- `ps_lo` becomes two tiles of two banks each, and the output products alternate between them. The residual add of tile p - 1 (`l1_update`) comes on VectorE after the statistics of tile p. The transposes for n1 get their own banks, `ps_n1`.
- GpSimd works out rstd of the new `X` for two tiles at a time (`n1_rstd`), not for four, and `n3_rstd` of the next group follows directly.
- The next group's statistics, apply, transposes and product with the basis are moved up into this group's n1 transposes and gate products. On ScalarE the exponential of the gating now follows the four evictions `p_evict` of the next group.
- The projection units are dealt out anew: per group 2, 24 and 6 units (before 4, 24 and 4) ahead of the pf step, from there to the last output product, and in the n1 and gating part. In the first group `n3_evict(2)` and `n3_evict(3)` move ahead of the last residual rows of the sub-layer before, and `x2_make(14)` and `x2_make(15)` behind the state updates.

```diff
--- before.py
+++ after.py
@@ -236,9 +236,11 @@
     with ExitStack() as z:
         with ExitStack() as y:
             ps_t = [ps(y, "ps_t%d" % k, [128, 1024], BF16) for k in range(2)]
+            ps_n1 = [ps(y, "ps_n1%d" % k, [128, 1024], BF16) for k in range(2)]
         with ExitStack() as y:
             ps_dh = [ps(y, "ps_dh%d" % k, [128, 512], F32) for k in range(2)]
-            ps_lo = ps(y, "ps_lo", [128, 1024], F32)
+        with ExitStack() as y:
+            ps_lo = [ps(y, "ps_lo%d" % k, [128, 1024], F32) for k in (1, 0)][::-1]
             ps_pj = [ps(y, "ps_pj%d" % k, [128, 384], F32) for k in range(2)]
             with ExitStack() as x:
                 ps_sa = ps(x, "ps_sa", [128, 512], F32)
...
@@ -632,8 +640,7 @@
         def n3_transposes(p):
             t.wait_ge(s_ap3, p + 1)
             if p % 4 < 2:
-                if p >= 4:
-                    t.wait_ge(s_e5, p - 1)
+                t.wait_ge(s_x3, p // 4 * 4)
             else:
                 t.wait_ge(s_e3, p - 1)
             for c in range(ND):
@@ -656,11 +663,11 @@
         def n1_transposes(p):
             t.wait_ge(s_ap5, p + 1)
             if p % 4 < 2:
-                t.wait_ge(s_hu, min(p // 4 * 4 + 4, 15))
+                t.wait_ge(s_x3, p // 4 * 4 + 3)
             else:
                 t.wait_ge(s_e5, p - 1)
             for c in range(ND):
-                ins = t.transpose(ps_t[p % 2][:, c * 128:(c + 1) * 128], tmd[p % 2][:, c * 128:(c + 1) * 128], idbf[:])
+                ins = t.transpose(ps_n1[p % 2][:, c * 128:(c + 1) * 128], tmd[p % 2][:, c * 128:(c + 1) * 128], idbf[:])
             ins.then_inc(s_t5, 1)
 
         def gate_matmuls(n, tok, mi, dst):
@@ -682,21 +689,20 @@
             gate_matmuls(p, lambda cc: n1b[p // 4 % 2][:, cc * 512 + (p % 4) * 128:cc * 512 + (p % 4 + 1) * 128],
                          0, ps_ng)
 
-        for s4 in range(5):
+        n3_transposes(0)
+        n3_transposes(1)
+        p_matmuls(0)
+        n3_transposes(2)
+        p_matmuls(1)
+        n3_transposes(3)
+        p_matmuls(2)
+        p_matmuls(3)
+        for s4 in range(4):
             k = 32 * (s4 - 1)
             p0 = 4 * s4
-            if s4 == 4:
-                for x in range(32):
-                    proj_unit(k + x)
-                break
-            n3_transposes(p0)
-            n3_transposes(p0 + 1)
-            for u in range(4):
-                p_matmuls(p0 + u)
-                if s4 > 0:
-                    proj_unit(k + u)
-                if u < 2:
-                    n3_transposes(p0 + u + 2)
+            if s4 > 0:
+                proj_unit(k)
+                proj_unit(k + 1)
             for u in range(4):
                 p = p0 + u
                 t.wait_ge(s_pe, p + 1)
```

###

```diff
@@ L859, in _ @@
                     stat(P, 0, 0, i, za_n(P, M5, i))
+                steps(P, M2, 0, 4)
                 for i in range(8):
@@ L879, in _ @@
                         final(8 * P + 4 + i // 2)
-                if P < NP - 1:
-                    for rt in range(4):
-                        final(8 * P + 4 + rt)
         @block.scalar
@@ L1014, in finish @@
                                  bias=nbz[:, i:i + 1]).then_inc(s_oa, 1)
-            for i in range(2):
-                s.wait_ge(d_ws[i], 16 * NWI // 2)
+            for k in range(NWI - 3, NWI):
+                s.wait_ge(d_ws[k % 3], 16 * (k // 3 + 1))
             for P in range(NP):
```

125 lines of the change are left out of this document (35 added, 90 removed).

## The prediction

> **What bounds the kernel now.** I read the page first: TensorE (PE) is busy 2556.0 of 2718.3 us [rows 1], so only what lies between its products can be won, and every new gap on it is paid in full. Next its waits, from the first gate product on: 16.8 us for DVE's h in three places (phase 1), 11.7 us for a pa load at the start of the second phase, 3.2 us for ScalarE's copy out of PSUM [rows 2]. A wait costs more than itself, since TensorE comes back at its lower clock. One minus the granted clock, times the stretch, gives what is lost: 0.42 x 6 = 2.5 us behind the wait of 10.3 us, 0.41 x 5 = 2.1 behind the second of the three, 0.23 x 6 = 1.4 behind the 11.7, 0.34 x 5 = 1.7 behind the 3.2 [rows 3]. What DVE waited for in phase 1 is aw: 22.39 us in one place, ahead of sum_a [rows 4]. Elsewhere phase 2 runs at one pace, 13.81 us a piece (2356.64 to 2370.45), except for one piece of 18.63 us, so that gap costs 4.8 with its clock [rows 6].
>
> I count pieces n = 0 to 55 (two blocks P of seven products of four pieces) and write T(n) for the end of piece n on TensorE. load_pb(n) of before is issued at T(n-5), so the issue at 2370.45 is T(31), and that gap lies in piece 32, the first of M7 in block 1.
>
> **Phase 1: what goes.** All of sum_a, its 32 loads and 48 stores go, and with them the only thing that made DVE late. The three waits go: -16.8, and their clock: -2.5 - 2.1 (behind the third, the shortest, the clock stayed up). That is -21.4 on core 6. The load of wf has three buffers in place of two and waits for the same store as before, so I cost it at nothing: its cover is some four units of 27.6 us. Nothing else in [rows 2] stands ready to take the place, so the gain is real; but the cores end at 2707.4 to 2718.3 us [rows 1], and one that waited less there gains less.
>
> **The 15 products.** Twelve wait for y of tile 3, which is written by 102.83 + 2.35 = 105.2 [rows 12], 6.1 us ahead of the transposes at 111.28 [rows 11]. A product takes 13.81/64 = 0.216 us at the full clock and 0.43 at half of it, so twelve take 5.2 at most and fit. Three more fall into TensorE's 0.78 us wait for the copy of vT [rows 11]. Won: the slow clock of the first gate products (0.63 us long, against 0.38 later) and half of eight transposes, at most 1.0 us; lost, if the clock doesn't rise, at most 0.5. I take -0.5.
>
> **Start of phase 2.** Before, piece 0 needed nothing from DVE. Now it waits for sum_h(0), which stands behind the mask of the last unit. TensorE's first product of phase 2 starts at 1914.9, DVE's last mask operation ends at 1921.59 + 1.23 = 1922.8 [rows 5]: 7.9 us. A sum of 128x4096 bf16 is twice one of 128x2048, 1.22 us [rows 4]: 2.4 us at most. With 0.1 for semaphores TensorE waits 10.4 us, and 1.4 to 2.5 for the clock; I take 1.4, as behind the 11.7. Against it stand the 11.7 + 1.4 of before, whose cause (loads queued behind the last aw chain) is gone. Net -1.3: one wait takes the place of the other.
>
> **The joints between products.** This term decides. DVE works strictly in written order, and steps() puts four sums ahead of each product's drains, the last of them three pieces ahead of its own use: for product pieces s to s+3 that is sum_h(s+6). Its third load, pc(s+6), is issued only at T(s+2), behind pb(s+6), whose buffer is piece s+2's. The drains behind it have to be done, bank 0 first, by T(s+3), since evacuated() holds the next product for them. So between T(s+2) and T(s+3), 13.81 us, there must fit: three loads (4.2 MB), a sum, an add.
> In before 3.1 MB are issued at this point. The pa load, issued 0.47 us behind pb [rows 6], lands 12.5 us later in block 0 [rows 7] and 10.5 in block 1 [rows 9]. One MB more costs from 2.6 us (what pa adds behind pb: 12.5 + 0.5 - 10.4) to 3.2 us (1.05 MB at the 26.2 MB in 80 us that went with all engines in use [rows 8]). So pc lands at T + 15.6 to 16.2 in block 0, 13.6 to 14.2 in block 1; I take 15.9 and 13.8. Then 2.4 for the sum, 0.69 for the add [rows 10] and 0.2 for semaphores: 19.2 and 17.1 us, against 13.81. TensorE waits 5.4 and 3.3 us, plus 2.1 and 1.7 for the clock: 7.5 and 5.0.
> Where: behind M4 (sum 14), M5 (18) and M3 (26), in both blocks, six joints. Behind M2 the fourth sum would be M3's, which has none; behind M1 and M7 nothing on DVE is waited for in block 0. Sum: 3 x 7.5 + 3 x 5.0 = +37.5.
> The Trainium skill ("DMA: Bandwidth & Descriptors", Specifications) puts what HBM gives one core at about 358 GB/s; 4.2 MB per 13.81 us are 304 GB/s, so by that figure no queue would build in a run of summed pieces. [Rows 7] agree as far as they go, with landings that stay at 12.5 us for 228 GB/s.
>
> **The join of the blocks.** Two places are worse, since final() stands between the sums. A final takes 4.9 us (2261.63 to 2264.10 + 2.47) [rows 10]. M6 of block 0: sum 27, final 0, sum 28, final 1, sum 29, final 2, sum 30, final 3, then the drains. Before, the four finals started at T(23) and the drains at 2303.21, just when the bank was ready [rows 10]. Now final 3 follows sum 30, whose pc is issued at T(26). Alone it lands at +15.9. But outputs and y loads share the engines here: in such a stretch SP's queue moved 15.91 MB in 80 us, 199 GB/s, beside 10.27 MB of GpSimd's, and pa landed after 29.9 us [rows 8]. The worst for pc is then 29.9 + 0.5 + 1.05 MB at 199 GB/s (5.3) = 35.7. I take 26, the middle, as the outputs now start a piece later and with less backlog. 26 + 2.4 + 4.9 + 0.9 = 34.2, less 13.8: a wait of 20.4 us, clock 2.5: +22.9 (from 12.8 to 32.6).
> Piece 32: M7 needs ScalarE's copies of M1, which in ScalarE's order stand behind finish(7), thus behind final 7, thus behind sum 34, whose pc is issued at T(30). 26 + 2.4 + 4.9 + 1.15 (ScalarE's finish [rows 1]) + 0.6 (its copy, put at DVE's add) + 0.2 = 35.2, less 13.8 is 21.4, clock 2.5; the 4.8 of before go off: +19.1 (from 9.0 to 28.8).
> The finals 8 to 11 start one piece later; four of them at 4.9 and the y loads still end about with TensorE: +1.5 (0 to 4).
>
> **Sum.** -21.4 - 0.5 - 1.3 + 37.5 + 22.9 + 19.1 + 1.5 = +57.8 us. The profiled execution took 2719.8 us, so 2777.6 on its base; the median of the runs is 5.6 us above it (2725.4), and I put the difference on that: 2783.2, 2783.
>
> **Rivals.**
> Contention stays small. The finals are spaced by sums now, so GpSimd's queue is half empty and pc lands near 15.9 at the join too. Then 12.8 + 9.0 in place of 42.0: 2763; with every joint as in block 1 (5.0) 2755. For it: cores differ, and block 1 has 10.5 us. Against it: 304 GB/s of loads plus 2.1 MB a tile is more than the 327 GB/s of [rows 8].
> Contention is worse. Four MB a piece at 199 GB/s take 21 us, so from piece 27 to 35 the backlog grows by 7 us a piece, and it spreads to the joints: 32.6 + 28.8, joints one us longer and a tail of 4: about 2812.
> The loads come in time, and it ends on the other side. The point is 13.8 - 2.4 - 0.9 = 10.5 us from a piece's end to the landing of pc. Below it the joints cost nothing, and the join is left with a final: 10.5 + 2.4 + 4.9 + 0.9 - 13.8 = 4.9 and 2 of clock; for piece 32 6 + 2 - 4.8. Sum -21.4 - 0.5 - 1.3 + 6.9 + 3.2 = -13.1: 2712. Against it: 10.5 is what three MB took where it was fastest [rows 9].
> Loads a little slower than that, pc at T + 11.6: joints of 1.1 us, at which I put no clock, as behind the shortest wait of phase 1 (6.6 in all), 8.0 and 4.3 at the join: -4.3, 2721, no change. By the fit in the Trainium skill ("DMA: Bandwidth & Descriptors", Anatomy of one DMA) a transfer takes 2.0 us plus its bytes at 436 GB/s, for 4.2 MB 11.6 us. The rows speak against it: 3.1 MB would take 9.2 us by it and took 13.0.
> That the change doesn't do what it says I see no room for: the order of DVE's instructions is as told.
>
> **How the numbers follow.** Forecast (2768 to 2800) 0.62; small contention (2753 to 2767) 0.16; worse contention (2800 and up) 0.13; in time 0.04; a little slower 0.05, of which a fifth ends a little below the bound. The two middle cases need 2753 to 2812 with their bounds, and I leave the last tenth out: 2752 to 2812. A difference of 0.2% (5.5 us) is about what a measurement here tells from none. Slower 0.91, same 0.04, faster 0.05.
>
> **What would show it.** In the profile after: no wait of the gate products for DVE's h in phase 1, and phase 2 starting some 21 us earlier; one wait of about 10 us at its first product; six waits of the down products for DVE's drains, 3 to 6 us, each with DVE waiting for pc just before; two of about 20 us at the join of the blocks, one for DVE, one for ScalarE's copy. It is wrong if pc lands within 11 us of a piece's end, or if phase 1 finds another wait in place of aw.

###

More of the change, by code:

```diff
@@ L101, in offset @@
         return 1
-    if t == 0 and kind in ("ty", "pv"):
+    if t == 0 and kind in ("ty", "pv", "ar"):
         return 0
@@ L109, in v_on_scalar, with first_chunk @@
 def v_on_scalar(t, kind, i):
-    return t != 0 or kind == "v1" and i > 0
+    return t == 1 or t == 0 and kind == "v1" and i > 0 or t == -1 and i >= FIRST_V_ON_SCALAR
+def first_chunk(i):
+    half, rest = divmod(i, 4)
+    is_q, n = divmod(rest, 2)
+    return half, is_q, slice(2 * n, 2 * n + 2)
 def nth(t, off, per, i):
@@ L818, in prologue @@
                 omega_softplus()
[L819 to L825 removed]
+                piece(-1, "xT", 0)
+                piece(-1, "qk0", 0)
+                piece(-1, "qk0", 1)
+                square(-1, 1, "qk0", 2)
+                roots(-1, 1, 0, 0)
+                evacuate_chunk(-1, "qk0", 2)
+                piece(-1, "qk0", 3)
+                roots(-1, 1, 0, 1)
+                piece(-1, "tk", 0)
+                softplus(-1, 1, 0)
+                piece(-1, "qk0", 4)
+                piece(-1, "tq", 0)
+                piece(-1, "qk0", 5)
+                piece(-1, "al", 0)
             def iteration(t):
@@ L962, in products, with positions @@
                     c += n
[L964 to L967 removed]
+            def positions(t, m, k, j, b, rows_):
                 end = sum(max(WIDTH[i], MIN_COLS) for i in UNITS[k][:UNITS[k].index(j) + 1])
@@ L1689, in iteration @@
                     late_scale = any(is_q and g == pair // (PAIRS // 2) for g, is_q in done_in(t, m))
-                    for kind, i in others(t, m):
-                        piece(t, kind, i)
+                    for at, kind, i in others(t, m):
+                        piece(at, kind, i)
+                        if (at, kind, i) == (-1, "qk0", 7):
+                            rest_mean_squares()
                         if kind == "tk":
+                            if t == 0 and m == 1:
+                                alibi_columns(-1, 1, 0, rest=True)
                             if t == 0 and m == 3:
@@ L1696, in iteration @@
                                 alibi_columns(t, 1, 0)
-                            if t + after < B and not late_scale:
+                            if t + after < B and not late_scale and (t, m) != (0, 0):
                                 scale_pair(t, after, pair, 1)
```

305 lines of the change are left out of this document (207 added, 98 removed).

###

→ Exercise details
Find each line in the records above that contains "third", and copy it.

→ Answer space
> **Phase 1: what goes.** All of sum_a, its 32 loads and 48 stores go, and with them the only thing that made DVE late. The three waits go: -16.8, and their clock: -2.5 - 2.1 (behind the third, the shortest, the clock stayed up). That is -21.4 on core 6. The load of wf has three buffers in place of two and waits for the same store as before, so I cost it at nothing: its cover is some four units of 27.6 us. Nothing else in [rows 2] stands ready to take the place, so the gain is real; but the cores end at 2707.4 to 2718.3 us [rows 1], and one that waited less there gains less.
> **The joints between products.** This term decides. DVE works strictly in written order, and steps() puts four sums ahead of each product's drains, the last of them three pieces ahead of its own use: for product pieces s to s+3 that is sum_h(s+6). Its third load, pc(s+6), is issued only at T(s+2), behind pb(s+6), whose buffer is piece s+2's. The drains behind it have to be done, bank 0 first, by T(s+3), since evacuated() holds the next product for them. So between T(s+2) and T(s+3), 13.81 us, there must fit: three loads (4.2 MB), a sum, an add.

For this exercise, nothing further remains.